MARADONA Sihombing itu Muslim? Mahasiswa Al Azhar?” Spontan Bunda Pipiet Senja terkaget-kaget. Agus merespon pertanyaan beliau dengan baik. “Ya, Bun. Dia muslim. Dia mahasiswa Al Azhar. Senior saya satu tahun.” Antara percaya dan tak percaya, kemudian beliau menuntaskan keraguannya, “Kok, bisa...? Dari marganya sih tidak mendukung. Tapi ya Bunda percaya dia muslim, kuliah di Al Azhar kok. Bunda gak nyangka aja, Gus!” Agus membalas dengan senyum simpul. (Hal. 63)
Sekilas cuplikan di halaman 63 ini kurang lebih menggambarkan isi novel ini. Latar belakangnya lebih tepatnya. Berawal dari kerapnya pemilik nama Maradona Sihombing ini dilekatkan dengan image sebagai pemeluk Kristen. Lebih-lebih ketika ia mengelarifikasi bahwa ia adalah seorang muslim, hampir bisa dikatakan tak satupun yang percaya pada mulanya. Kegelisahan dan “kelelahannya” akan pertanyaan orang-orang yang telah kadung melekat segala stereotipe tentang Batak sementara ia adalah sebuah “anomali” dari semua stereotipe tersebut.
Postur wajah yang khas Batak, didukung oleh nama Maradona yang tak ada islami-islaminya, lalu dilengkapi dengan marga yang umumnya dikenal masyarakat contoh-contohnya merupakan penganut kristiani, sebut saja Petra Sihombing, tentu orang akan tertegun ketika deretan nama itu diikuti dengan gelar L.C. dibelakangnya.
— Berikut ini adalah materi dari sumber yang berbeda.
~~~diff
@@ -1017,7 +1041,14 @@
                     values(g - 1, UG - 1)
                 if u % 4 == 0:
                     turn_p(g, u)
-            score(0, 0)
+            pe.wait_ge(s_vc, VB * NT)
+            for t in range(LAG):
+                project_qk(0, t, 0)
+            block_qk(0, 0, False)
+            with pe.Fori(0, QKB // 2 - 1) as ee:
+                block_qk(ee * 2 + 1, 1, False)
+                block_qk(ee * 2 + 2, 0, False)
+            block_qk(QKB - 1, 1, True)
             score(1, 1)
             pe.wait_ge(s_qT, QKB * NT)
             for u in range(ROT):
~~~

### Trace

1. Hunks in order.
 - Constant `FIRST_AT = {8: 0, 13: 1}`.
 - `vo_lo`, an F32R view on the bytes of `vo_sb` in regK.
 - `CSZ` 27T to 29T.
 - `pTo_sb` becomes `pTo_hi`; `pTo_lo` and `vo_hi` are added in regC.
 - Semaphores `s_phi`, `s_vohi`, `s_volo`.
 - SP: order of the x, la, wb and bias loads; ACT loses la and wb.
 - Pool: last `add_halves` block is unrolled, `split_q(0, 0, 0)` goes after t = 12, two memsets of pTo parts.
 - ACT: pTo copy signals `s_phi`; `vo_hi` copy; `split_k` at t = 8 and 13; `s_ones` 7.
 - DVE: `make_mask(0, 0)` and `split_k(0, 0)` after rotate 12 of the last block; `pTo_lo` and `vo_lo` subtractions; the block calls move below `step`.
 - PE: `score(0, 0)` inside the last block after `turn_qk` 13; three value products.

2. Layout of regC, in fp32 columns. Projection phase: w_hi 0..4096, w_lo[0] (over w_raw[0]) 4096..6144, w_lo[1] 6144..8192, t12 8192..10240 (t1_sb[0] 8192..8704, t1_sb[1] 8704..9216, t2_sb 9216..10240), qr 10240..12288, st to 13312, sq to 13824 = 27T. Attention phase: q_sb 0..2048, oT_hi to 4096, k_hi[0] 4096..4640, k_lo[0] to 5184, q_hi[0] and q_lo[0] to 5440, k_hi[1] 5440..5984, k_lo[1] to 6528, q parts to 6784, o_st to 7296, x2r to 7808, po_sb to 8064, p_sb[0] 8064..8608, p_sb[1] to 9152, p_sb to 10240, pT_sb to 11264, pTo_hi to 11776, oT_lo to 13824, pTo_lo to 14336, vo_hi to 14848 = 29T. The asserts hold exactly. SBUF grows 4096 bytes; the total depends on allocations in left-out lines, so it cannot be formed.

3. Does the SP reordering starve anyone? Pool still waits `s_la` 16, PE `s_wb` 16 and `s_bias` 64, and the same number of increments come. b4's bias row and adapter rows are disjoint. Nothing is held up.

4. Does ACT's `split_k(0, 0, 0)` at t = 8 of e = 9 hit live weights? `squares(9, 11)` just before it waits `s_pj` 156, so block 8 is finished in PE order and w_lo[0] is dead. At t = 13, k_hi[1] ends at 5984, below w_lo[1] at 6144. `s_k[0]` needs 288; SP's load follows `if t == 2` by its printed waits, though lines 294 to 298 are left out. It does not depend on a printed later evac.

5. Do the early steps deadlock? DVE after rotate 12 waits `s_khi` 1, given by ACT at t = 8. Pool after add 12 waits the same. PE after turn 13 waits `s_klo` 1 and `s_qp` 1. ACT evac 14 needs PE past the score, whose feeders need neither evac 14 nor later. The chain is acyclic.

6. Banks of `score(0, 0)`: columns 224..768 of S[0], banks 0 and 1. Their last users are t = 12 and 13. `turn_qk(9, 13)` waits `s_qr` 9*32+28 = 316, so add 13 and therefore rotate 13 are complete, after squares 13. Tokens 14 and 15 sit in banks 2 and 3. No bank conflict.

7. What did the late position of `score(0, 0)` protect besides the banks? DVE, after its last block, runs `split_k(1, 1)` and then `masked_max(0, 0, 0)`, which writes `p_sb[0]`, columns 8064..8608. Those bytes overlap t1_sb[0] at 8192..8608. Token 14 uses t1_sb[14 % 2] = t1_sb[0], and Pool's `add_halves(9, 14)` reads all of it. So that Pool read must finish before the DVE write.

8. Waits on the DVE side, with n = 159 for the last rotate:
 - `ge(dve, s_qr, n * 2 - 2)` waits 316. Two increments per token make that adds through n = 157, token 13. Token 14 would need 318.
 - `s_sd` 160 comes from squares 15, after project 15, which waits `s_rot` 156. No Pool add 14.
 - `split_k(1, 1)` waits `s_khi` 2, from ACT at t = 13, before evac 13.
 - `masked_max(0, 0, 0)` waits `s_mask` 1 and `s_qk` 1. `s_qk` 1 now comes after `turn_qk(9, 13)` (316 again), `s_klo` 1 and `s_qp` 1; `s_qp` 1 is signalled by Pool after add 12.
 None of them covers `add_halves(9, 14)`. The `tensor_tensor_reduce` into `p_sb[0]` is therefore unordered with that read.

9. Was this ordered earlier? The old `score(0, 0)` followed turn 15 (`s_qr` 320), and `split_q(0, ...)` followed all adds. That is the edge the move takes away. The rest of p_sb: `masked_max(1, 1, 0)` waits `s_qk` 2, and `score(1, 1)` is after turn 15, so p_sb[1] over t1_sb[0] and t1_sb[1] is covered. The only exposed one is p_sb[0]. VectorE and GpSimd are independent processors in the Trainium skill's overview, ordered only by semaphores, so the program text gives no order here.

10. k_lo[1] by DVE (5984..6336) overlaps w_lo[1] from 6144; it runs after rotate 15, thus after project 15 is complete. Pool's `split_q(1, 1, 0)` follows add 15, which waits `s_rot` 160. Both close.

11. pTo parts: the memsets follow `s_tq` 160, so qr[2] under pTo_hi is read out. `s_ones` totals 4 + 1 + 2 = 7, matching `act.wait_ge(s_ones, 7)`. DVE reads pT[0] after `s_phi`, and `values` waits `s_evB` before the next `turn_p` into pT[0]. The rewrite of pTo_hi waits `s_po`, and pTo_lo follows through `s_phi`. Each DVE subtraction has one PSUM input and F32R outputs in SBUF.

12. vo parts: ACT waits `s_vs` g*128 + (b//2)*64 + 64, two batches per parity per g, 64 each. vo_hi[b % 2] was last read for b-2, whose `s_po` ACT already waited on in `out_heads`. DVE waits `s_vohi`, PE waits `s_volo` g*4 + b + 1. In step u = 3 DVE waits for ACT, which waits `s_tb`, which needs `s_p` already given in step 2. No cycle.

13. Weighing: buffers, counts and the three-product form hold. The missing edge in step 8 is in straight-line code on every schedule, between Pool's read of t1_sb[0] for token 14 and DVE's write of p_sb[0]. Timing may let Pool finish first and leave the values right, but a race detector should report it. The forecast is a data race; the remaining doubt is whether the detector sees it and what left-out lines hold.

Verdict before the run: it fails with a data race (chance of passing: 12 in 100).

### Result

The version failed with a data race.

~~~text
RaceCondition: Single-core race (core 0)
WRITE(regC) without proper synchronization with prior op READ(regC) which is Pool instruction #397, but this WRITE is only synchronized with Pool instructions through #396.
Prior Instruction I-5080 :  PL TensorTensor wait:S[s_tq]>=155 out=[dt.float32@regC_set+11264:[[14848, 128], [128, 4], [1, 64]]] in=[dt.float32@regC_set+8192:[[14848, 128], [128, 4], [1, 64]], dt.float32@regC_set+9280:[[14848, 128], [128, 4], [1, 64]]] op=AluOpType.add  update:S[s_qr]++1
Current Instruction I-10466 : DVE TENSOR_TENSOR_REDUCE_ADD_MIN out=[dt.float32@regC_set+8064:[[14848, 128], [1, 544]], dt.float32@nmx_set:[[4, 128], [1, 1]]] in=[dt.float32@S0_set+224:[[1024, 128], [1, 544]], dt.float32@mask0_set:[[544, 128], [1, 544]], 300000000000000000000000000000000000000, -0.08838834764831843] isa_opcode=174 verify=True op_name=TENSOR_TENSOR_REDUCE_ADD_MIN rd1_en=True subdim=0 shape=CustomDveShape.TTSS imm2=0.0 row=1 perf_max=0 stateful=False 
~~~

Gelar yang disematkan pada jebolan kampus Islam paling keren di Bumi, Al Azhar.
Di banyak bagian buku ini, diceritakan bagaimana cara penulis menjelaskan dan meluruskan pemikiran orang-orang yang telanjur memiliki mindset-nya sendiri terhadap suku Batak. Meski kerap dicap sebagai Kristen, ia tak lantas naik darah, meski awalnya perasaan untuk itu memang terbersit. Ia memilih untuk menjadikan dirinya sebagai duta yang akan dengan senang hati menjelaskan dan meluruskan persepsi masyarakat yang penasaran terhadapnya meskipun berulang kali menemui pertanyaan-pertanyaan dan respon-respon yang sama.
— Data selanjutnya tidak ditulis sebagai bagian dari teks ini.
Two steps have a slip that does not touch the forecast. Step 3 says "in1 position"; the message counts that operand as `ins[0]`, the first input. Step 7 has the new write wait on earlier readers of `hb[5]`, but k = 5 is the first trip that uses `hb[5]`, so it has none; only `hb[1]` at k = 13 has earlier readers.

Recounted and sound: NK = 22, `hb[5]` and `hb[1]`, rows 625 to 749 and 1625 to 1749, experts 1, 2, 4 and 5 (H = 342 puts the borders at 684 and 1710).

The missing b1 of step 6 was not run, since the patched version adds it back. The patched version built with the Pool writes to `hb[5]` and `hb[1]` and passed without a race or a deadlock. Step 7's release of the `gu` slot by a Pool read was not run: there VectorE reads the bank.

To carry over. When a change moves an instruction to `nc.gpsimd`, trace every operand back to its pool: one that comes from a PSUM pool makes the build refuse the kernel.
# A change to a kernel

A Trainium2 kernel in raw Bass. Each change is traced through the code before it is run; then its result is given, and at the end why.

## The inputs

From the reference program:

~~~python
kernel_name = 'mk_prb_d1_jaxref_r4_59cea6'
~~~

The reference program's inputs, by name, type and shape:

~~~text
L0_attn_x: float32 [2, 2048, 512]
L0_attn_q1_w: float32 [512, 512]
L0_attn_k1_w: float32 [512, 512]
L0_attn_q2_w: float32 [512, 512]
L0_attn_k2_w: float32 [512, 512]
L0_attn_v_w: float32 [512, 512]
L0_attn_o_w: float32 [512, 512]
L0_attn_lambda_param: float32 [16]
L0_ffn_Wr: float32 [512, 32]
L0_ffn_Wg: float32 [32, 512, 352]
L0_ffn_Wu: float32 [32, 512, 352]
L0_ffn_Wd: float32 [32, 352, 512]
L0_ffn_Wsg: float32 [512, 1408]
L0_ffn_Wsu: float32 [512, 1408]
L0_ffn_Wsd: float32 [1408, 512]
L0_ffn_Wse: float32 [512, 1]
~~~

Di buku ini juga diceritakan bagaimana perjalanan keluarga penulis yang ternyata memiliki sejarah muallaf. Tentang kakek buyutnya yang merahasiakan nama aslinya ntuk menjaga kemurnian imannya dan keturunannya. Selain itu juga diceritakan asal-muasal nama penulis hingga menjadi Maradona Sihombing yang tak ada bau Islaminya sama sekali, padahal saat itu ia dilahirkan di keluarga muslim yang taat dan di lingkungan yang juga mayoritas muslim.
Terdapat juga pemaparan tentang silsilah marga Batak pada bagian awal buku ini. Yang pada awalnya hanya ada satu yaitu Raja Batak, hingga marga Batak bisa sampai sebanyak sekarang. Diulas pula dengan rinci marga Batak Muslim dan marga Batak non-muslim.
Melalui buku Batak Juga Muslim ini, Maradona ingin menyampaikan bahwa tak semua Batak itu Kristen, tak semua nama yang tak islami lantas kafir, tak semua Sihombing lantas bukan muslim, tak semua Batak lantas keras dan kasar. Ada Batak yang halus budi pekertinya dan santun bahasanya. Bahwa latar belakang, ras, suku dan budaya tak melulu menggambarkan keyakinan seseseorang. Melalui buku ini pula penulis ingin mengajak para Batak Muslim lainnya untuk menjadi duta Batak Muslim yang menjaga kesantunan dalam berbicara dan beretika.
Meskipun demikian, buku cetakan pertama ini masih perlu kiranya direvisi dalam hal EYD yang lolos dari mata editor. Terdapat saltik pada kata-kata di banyak bagian buku ini. Ada baiknya juga untuk memperbaiki kualitas foto pada ilustrasi di dalam buku ini, terutama pada bagian bagan silsilah marga Batak, sehingga pembaca dapat lebih jelas melihat isi pada gambar.
Akhir kata, selamat membaca buku yang sarat makna dan budaya ini.
Peresensi: Pertiwi Soraya, Bergiat di FLP Medan dan Blogger Medan.